When The Dart landed at Jeffersonian Apartments on Friday evening, Mullins was sitting outside talking to friends as she often does.
Any stranger she meets does not stay a stranger for very long.
Mullins takes down the names of the people she meets and prays for them, she said.
Mullins said she met people who have never been to church but after a while of praying and fasting for them they were asking to go, she said.
“I love everybody in the world. I don’t hate a soul. Any soul,” she said.
Mullins, who will be 81 years old in November, said she has lived at Jeffersonian for eight years with her son Irving. Until the COVID-19 pandemic, she loved visits from the rest of her family, including her daughter Tina Marie Brewer, her son-in-law Todd Brewer, and her two grandchildren, Josh and Tiffany.
“Now they tell me I don’t need to be around a whole lot of people,” Mullins said. “I feel fine.

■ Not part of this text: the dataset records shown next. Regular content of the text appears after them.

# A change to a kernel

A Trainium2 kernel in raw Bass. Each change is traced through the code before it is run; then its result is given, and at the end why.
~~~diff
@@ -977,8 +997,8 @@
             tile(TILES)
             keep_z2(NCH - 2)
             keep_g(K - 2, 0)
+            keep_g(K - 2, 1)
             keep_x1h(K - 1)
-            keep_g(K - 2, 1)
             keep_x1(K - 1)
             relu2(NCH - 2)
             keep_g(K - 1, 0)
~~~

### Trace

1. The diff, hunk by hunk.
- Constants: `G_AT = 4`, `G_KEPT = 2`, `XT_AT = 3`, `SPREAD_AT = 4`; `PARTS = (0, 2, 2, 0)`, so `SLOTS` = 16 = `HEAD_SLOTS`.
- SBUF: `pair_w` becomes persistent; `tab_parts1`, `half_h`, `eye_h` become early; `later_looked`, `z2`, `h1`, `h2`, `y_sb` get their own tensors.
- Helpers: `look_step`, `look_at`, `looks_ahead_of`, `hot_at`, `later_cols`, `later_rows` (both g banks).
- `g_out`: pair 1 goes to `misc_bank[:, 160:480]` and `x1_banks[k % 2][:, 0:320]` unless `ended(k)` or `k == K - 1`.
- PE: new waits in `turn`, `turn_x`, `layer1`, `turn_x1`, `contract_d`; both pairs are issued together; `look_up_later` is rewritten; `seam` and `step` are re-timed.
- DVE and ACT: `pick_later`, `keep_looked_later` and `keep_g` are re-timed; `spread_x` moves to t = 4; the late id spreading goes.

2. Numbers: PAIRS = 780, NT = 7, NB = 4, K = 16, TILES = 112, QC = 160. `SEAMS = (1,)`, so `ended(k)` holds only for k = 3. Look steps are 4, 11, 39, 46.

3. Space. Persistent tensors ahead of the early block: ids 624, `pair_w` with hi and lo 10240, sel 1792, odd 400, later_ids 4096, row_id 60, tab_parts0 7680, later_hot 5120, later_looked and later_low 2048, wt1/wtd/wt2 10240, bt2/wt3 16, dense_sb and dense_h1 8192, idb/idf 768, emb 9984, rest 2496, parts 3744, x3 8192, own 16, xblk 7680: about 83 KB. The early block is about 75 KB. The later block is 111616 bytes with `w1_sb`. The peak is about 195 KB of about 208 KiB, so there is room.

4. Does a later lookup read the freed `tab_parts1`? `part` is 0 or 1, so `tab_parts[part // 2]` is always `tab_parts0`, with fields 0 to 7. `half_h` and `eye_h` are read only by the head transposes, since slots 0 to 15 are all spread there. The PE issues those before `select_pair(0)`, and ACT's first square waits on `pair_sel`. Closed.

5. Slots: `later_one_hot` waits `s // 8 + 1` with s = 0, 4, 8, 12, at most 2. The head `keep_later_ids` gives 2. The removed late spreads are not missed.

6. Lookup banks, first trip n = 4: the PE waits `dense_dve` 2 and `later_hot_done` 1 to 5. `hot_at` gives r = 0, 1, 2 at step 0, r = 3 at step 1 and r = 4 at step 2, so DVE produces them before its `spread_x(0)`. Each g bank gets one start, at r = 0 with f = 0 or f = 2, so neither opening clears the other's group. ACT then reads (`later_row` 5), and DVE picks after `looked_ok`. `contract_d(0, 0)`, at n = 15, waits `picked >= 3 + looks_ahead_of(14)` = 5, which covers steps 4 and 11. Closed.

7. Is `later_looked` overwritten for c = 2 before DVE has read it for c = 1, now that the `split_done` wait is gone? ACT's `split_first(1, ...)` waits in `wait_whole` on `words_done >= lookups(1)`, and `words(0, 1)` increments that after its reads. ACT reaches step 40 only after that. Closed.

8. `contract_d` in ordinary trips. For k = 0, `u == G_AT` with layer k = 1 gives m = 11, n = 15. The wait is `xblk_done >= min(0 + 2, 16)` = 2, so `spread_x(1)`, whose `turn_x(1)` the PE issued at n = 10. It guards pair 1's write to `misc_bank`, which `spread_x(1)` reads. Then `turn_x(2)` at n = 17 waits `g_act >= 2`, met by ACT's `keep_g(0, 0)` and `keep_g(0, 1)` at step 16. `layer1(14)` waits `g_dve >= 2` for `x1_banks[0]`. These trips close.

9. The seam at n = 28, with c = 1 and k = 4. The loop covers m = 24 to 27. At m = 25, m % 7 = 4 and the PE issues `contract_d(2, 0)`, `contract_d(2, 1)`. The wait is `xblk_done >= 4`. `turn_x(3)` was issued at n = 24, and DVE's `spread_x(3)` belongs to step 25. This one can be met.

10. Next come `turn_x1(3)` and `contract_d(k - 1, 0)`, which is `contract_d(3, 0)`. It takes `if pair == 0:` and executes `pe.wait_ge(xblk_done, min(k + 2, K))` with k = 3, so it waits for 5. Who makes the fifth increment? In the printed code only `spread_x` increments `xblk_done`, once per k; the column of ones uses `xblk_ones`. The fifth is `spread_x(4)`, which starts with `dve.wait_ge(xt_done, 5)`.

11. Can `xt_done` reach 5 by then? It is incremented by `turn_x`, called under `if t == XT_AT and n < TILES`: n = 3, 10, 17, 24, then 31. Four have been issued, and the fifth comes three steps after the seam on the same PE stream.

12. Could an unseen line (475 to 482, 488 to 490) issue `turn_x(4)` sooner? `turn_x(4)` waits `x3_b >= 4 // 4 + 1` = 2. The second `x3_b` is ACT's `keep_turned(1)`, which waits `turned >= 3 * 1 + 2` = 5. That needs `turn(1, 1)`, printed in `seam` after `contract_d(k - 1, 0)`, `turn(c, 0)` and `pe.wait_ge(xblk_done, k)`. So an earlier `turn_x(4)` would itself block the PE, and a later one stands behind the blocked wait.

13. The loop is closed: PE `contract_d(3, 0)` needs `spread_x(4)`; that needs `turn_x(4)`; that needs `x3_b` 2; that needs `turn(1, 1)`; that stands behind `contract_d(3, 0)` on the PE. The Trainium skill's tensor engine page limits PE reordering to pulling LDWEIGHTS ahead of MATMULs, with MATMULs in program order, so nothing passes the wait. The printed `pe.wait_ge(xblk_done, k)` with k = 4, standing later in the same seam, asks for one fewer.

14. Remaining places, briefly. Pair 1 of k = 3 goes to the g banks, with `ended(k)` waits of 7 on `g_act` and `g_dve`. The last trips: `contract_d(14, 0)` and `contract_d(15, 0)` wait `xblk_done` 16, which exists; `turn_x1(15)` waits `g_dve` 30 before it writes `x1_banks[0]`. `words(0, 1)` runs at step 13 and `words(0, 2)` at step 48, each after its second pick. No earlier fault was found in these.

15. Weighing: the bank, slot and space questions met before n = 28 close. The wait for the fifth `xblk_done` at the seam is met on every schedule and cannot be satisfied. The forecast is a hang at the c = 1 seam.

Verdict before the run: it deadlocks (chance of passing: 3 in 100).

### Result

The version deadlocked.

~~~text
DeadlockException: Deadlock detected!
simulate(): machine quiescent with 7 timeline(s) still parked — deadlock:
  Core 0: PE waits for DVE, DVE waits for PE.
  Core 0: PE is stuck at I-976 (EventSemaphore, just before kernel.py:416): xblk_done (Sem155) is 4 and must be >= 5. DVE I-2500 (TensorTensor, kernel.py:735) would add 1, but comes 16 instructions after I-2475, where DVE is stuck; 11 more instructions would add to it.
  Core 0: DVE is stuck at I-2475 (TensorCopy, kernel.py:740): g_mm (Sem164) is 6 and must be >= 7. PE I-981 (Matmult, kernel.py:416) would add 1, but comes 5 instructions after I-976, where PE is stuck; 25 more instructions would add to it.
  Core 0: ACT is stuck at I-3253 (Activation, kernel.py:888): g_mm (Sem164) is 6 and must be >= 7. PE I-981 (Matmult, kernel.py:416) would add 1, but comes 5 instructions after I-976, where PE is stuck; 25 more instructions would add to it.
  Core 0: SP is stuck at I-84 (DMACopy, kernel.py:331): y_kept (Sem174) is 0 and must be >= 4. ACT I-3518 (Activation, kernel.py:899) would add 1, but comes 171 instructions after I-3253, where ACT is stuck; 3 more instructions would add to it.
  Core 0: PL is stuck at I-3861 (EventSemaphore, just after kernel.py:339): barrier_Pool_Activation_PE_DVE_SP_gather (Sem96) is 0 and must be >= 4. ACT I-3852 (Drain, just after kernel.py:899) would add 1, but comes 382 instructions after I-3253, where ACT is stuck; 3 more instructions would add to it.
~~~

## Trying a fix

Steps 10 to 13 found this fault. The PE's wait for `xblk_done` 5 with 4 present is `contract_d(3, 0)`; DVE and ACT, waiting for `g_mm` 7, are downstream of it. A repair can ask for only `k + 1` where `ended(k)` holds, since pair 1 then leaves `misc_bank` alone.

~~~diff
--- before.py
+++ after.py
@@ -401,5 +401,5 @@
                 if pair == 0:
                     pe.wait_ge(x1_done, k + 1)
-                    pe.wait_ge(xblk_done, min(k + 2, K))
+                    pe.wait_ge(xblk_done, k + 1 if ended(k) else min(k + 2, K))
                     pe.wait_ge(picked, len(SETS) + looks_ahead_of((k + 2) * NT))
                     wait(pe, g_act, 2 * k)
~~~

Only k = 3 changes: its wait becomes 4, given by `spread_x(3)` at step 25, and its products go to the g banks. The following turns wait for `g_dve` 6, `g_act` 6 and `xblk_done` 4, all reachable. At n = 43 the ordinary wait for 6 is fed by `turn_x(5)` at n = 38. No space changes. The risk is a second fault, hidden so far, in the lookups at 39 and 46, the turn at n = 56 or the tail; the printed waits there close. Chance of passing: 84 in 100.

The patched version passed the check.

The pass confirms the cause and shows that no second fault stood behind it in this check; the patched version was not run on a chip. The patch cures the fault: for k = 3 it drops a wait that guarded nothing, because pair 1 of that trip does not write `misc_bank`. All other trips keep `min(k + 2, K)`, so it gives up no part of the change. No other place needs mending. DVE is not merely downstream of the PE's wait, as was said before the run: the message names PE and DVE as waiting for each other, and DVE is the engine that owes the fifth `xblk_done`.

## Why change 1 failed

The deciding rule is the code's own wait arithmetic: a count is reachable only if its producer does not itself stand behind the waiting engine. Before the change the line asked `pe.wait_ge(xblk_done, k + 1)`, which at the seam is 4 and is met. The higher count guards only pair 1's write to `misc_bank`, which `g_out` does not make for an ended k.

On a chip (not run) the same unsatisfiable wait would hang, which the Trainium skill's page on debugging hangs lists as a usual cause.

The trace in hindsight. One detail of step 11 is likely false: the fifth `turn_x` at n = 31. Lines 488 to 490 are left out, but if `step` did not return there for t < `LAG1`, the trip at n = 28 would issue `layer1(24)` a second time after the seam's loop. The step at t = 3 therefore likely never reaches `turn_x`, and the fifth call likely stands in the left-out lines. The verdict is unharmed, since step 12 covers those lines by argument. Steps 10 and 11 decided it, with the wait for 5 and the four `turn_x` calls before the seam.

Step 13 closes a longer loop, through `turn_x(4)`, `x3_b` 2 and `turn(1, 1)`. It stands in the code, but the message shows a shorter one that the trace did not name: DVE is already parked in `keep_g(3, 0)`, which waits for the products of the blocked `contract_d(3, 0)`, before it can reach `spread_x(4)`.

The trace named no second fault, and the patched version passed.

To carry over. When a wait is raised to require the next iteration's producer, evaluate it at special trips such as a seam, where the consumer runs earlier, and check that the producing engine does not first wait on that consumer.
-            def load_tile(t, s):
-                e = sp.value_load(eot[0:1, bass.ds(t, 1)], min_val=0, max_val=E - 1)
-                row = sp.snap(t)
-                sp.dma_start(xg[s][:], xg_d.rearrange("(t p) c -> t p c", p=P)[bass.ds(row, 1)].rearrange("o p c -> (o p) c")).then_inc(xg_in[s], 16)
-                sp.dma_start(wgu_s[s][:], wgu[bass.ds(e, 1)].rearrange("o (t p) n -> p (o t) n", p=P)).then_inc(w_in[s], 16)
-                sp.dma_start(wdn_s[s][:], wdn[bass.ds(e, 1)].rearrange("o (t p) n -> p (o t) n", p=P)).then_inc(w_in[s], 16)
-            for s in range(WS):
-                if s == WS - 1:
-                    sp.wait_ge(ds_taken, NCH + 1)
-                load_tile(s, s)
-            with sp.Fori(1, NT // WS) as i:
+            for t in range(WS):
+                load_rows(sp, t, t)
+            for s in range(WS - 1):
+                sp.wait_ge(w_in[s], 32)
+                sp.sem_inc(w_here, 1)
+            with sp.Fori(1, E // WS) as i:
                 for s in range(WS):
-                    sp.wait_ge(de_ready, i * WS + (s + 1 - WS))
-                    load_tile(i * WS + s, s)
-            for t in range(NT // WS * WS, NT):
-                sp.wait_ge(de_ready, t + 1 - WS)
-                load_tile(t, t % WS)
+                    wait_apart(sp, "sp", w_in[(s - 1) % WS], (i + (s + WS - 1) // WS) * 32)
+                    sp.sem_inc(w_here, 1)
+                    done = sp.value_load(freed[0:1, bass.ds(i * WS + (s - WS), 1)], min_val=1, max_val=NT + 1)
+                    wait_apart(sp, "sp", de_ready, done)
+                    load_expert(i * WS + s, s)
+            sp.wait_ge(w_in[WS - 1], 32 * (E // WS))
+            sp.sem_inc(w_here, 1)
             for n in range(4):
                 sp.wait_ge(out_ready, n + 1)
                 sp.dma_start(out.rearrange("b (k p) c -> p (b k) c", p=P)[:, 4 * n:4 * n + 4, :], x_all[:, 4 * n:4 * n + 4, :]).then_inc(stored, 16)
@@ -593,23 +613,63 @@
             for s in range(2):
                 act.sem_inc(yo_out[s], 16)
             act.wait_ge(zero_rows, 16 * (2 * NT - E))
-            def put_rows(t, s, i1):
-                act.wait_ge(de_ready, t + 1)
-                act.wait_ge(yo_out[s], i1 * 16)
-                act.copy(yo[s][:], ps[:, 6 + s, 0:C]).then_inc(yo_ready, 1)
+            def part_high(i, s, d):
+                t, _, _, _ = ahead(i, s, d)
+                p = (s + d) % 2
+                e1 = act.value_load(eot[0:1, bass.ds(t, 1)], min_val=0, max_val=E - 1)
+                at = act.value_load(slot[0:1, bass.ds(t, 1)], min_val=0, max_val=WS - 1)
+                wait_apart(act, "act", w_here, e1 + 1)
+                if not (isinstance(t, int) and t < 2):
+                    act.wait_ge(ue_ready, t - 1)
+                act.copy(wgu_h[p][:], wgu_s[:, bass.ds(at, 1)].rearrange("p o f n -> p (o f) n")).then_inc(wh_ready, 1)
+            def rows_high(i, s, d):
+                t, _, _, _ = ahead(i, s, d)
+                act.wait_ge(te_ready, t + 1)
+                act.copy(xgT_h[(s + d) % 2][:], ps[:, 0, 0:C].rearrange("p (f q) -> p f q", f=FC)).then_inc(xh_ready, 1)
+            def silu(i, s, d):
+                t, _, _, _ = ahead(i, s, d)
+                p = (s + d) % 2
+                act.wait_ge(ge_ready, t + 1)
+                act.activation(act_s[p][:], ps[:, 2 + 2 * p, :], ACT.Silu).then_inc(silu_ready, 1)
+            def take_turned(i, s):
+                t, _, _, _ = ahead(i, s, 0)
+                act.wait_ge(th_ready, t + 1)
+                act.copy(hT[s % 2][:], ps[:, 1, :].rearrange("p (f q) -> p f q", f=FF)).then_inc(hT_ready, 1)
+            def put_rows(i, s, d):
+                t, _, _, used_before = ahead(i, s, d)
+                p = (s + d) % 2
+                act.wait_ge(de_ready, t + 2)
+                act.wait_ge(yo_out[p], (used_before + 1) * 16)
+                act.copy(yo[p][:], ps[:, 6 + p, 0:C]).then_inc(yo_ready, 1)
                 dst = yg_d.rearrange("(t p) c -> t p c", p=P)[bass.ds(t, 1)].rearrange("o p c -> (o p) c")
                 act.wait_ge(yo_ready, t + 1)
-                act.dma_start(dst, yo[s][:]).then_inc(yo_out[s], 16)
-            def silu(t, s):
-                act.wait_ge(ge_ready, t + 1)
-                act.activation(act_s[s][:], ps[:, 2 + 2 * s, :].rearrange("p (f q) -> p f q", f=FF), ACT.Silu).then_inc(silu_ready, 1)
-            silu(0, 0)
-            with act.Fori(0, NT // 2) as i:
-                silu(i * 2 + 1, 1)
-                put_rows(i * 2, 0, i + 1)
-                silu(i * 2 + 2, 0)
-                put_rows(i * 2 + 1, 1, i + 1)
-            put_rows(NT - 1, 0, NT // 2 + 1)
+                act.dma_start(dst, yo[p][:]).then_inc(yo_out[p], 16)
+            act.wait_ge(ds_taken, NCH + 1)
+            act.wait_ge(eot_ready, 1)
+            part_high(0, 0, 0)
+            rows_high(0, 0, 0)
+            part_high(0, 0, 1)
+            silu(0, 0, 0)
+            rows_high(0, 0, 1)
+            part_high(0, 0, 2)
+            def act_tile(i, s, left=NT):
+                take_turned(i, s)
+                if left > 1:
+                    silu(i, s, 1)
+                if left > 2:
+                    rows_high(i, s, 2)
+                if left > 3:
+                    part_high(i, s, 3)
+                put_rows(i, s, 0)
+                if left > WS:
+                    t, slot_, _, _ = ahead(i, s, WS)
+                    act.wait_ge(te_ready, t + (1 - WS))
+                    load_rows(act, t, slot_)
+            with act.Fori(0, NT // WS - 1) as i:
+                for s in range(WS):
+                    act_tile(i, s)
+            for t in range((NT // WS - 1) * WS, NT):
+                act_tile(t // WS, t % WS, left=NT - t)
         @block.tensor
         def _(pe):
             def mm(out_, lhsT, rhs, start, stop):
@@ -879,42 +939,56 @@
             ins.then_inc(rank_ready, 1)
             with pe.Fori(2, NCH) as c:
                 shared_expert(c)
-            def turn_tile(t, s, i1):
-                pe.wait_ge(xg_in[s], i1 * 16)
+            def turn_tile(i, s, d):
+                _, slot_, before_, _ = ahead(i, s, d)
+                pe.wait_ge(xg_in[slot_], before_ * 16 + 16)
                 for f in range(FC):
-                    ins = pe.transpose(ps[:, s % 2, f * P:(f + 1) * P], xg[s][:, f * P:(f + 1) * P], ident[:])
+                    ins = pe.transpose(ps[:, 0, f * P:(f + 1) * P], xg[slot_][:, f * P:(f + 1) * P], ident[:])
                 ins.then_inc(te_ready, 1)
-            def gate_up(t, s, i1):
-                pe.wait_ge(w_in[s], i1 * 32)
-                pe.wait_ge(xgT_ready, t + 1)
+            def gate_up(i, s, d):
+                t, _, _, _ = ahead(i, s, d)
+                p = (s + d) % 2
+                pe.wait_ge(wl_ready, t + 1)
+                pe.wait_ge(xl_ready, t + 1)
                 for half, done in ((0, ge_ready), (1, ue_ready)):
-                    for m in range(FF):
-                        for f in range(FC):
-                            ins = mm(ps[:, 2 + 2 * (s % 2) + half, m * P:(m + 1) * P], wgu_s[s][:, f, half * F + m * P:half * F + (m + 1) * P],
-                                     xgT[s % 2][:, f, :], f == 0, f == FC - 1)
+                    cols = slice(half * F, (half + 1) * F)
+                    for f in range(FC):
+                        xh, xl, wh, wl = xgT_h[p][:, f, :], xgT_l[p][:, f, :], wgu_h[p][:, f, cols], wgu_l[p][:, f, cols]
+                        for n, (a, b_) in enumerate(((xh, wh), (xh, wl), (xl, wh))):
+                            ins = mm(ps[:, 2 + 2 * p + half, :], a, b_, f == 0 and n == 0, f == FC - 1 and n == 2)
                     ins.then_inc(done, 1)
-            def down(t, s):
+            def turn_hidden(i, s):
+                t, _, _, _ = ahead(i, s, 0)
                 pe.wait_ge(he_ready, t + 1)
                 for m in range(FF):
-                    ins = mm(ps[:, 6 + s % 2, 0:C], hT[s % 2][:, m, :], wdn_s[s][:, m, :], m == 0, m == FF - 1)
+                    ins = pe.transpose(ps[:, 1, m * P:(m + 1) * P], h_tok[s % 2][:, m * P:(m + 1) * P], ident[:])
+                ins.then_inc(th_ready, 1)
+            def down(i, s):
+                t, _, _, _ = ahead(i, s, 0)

I feel like I could run a mile but they tell me don’t run. I feel like I could climb a tree but I can’t climb a tree because you would have to get a ladder to get me back down. At the hospital, they used bring me coloring books and everything but now they can still bring me stuff but they have to leave it at the door.”
Mullins said her family still came to see her on Mother’s Day.
“Josh and Tiffany came in with two big posters and stood right outside my window and we took a picture. They could see me too,” Mullins said. “My husband (Linus) died 15 years ago. People ask me how I can be alone for so long and I tell them I’m not alone. I’ve got my family.”